■ **INFORMATION GIVEN**
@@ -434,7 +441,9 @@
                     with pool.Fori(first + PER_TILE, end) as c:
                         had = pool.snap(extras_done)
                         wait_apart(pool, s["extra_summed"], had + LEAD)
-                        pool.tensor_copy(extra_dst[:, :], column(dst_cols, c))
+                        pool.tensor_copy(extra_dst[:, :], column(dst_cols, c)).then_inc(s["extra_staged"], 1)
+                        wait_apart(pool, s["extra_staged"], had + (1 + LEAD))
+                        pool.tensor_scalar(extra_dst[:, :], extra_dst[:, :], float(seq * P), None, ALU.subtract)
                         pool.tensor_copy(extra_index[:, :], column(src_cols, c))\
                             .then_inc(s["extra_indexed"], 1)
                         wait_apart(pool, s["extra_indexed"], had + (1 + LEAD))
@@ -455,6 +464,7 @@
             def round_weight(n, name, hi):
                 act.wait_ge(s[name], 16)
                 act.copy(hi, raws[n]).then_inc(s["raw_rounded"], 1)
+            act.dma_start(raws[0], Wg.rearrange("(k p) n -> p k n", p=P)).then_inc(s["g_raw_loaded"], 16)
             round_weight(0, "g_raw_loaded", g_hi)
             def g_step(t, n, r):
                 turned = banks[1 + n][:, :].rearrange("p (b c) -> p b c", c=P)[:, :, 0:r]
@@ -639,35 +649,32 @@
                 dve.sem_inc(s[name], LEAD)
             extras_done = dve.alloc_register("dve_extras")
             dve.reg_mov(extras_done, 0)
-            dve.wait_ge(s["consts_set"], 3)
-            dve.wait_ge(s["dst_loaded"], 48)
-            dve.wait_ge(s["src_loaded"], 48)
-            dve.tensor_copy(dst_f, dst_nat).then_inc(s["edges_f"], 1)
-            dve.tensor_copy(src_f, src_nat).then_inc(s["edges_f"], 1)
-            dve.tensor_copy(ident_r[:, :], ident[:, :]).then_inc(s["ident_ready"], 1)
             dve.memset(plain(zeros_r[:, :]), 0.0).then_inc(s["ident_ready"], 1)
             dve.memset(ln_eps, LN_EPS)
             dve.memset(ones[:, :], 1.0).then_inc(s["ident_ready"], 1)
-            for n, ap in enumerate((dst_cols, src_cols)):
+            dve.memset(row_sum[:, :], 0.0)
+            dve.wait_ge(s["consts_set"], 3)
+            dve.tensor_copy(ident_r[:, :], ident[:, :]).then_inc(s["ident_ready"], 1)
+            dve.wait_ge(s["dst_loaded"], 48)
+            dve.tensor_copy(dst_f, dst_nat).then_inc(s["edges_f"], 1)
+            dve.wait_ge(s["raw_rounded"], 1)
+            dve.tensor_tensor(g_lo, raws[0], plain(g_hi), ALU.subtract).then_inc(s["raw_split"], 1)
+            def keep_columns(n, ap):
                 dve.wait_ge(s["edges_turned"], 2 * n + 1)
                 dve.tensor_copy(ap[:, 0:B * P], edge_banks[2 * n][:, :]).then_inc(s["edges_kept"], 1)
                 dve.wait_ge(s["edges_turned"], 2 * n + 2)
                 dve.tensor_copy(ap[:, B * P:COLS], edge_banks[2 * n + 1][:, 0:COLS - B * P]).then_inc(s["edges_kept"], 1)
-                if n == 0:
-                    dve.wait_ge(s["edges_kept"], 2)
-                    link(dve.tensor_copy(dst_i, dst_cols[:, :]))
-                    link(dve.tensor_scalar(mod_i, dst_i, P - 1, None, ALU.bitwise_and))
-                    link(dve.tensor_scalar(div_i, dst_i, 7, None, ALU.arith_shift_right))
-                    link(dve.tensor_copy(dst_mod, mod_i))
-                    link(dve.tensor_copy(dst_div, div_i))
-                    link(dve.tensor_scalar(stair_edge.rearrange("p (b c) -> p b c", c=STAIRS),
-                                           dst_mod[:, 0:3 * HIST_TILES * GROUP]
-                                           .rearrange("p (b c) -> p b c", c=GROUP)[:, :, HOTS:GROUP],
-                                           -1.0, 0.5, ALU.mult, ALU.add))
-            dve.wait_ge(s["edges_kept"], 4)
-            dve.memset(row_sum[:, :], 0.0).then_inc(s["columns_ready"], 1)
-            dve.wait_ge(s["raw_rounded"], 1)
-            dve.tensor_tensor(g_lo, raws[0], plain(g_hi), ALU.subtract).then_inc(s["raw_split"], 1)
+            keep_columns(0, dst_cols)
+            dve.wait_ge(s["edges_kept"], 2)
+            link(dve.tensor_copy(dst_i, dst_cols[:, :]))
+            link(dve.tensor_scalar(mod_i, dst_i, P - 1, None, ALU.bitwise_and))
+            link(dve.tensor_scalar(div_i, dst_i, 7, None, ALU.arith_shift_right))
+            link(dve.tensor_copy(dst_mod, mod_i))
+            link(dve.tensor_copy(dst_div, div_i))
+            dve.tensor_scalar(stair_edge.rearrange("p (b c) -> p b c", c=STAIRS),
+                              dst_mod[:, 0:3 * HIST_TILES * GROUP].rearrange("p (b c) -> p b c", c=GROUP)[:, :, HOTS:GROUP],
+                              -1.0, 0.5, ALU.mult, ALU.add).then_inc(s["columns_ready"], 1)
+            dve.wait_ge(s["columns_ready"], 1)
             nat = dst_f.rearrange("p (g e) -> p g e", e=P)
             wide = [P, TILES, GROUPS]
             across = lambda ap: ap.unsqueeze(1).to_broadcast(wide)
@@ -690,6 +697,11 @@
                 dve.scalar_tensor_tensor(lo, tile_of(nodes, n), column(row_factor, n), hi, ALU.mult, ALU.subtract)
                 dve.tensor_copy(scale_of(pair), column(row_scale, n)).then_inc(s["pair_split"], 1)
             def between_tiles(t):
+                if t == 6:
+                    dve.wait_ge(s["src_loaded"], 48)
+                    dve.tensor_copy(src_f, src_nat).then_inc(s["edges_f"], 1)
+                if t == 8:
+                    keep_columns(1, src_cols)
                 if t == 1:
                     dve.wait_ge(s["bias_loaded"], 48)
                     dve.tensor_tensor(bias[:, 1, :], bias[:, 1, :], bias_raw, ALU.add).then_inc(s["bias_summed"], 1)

■ **TASK OBJECTIVE**
The complete data is to be transcribed verbatim.

■ **TASK SOLUTION**
@@ -434,7 +441,9 @@
                     with pool.Fori(first + PER_TILE, end) as c:
                         had = pool.snap(extras_done)
                         wait_apart(pool, s["extra_summed"], had + LEAD)
-                        pool.tensor_copy(extra_dst[:, :], column(dst_cols, c))
+                        pool.tensor_copy(extra_dst[:, :], column(dst_cols, c)).then_inc(s["extra_staged"], 1)
+                        wait_apart(pool, s["extra_staged"], had + (1 + LEAD))
+                        pool.tensor_scalar(extra_dst[:, :], extra_dst[:, :], float(seq * P), None, ALU.subtract)
                         pool.tensor_copy(extra_index[:, :], column(src_cols, c))\
                             .then_inc(s["extra_indexed"], 1)
                         wait_apart(pool, s["extra_indexed"], had + (1 + LEAD))
@@ -455,6 +464,7 @@
             def round_weight(n, name, hi):
                 act.wait_ge(s[name], 16)
                 act.copy(hi, raws[n]).then_inc(s["raw_rounded"], 1)
+            act.dma_start(raws[0], Wg.rearrange("(k p) n -> p k n", p=P)).then_inc(s["g_raw_loaded"], 16)
             round_weight(0, "g_raw_loaded", g_hi)
             def g_step(t, n, r):
                 turned = banks[1 + n][:, :].rearrange("p (b c) -> p b c", c=P)[:, :, 0:r]
@@ -639,35 +649,32 @@
                 dve.sem_inc(s[name], LEAD)
             extras_done = dve.alloc_register("dve_extras")
             dve.reg_mov(extras_done, 0)
-            dve.wait_ge(s["consts_set"], 3)
-            dve.wait_ge(s["dst_loaded"], 48)
-            dve.wait_ge(s["src_loaded"], 48)
-            dve.tensor_copy(dst_f, dst_nat).then_inc(s["edges_f"], 1)
-            dve.tensor_copy(src_f, src_nat).then_inc(s["edges_f"], 1)
-            dve.tensor_copy(ident_r[:, :], ident[:, :]).then_inc(s["ident_ready"], 1)
             dve.memset(plain(zeros_r[:, :]), 0.0).then_inc(s["ident_ready"], 1)
             dve.memset(ln_eps, LN_EPS)
             dve.memset(ones[:, :], 1.0).then_inc(s["ident_ready"], 1)
-            for n, ap in enumerate((dst_cols, src_cols)):
+            dve.memset(row_sum[:, :], 0.0)
+            dve.wait_ge(s["consts_set"], 3)
+            dve.tensor_copy(ident_r[:, :], ident[:, :]).then_inc(s["ident_ready"], 1)
+            dve.wait_ge(s["dst_loaded"], 48)
+            dve.tensor_copy(dst_f, dst_nat).then_inc(s["edges_f"], 1)
+            dve.wait_ge(s["raw_rounded"], 1)
+            dve.tensor_tensor(g_lo, raws[0], plain(g_hi), ALU.subtract).then_inc(s["raw_split"], 1)
+            def keep_columns(n, ap):
                 dve.wait_ge(s["edges_turned"], 2 * n + 1)
                 dve.tensor_copy(ap[:, 0:B * P], edge_banks[2 * n][:, :]).then_inc(s["edges_kept"], 1)
                 dve.wait_ge(s["edges_turned"], 2 * n + 2)
                 dve.tensor_copy(ap[:, B * P:COLS], edge_banks[2 * n + 1][:, 0:COLS - B * P]).then_inc(s["edges_kept"], 1)
-                if n == 0:
-                    dve.wait_ge(s["edges_kept"], 2)
-                    link(dve.tensor_copy(dst_i, dst_cols[:, :]))
-                    link(dve.tensor_scalar(mod_i, dst_i, P - 1, None, ALU.bitwise_and))
-                    link(dve.tensor_scalar(div_i, dst_i, 7, None, ALU.arith_shift_right))
-                    link(dve.tensor_copy(dst_mod, mod_i))
-                    link(dve.tensor_copy(dst_div, div_i))
-                    link(dve.tensor_scalar(stair_edge.rearrange("p (b c) -> p b c", c=STAIRS),
-                                           dst_mod[:, 0:3 * HIST_TILES * GROUP]
-                                           .rearrange("p (b c) -> p b c", c=GROUP)[:, :, HOTS:GROUP],
-                                           -1.0, 0.5, ALU.mult, ALU.add))
-            dve.wait_ge(s["edges_kept"], 4)
-            dve.memset(row_sum[:, :], 0.0).then_inc(s["columns_ready"], 1)
-            dve.wait_ge(s["raw_rounded"], 1)
-            dve.tensor_tensor(g_lo, raws[0], plain(g_hi), ALU.subtract).then_inc(s["raw_split"], 1)
+            keep_columns(0, dst_cols)
+            dve.wait_ge(s["edges_kept"], 2)
+            link(dve.tensor_copy(dst_i, dst_cols[:, :]))
+            link(dve.tensor_scalar(mod_i, dst_i, P - 1, None, ALU.bitwise_and))
+            link(dve.tensor_scalar(div_i, dst_i, 7, None, ALU.arith_shift_right))
+            link(dve.tensor_copy(dst_mod, mod_i))
+            link(dve.tensor_copy(dst_div, div_i))
+            dve.tensor_scalar(stair_edge.rearrange("p (b c) -> p b c", c=STAIRS),
+                              dst_mod[:, 0:3 * HIST_TILES * GROUP].rearrange("p (b c) -> p b c", c=GROUP)[:, :, HOTS:GROUP],
+                              -1.0, 0.5, ALU.mult, ALU.add).then_inc(s["columns_ready"], 1)
+            dve.wait_ge(s["columns_ready"], 1)
             nat = dst_f.rearrange("p (g e) -> p g e", e=P)
             wide = [P, TILES, GROUPS]
             across = lambda ap: ap.unsqueeze(1).to_broadcast(wide)
@@ -690,6 +697,11 @@
                 dve.scalar_tensor_tensor(lo, tile_of(nodes, n), column(row_factor, n), hi, ALU.mult, ALU.subtract)
                 dve.tensor_copy(scale_of(pair), column(row_scale, n)).then_inc(s["pair_split"], 1)
             def between_tiles(t):
+                if t == 6:
+                    dve.wait_ge(s["src_loaded"], 48)
+                    dve.tensor_copy(src_f, src_nat).then_inc(s["edges_f"], 1)
+                if t == 8:
+                    keep_columns(1, src_cols)
                 if t == 1:
                     dve.wait_ge(s["bias_loaded"], 48)
                     dve.tensor_tensor(bias[:, 1, :], bias[:, 1, :], bias_raw, ALU.add).then_inc(s["bias_summed"], 1)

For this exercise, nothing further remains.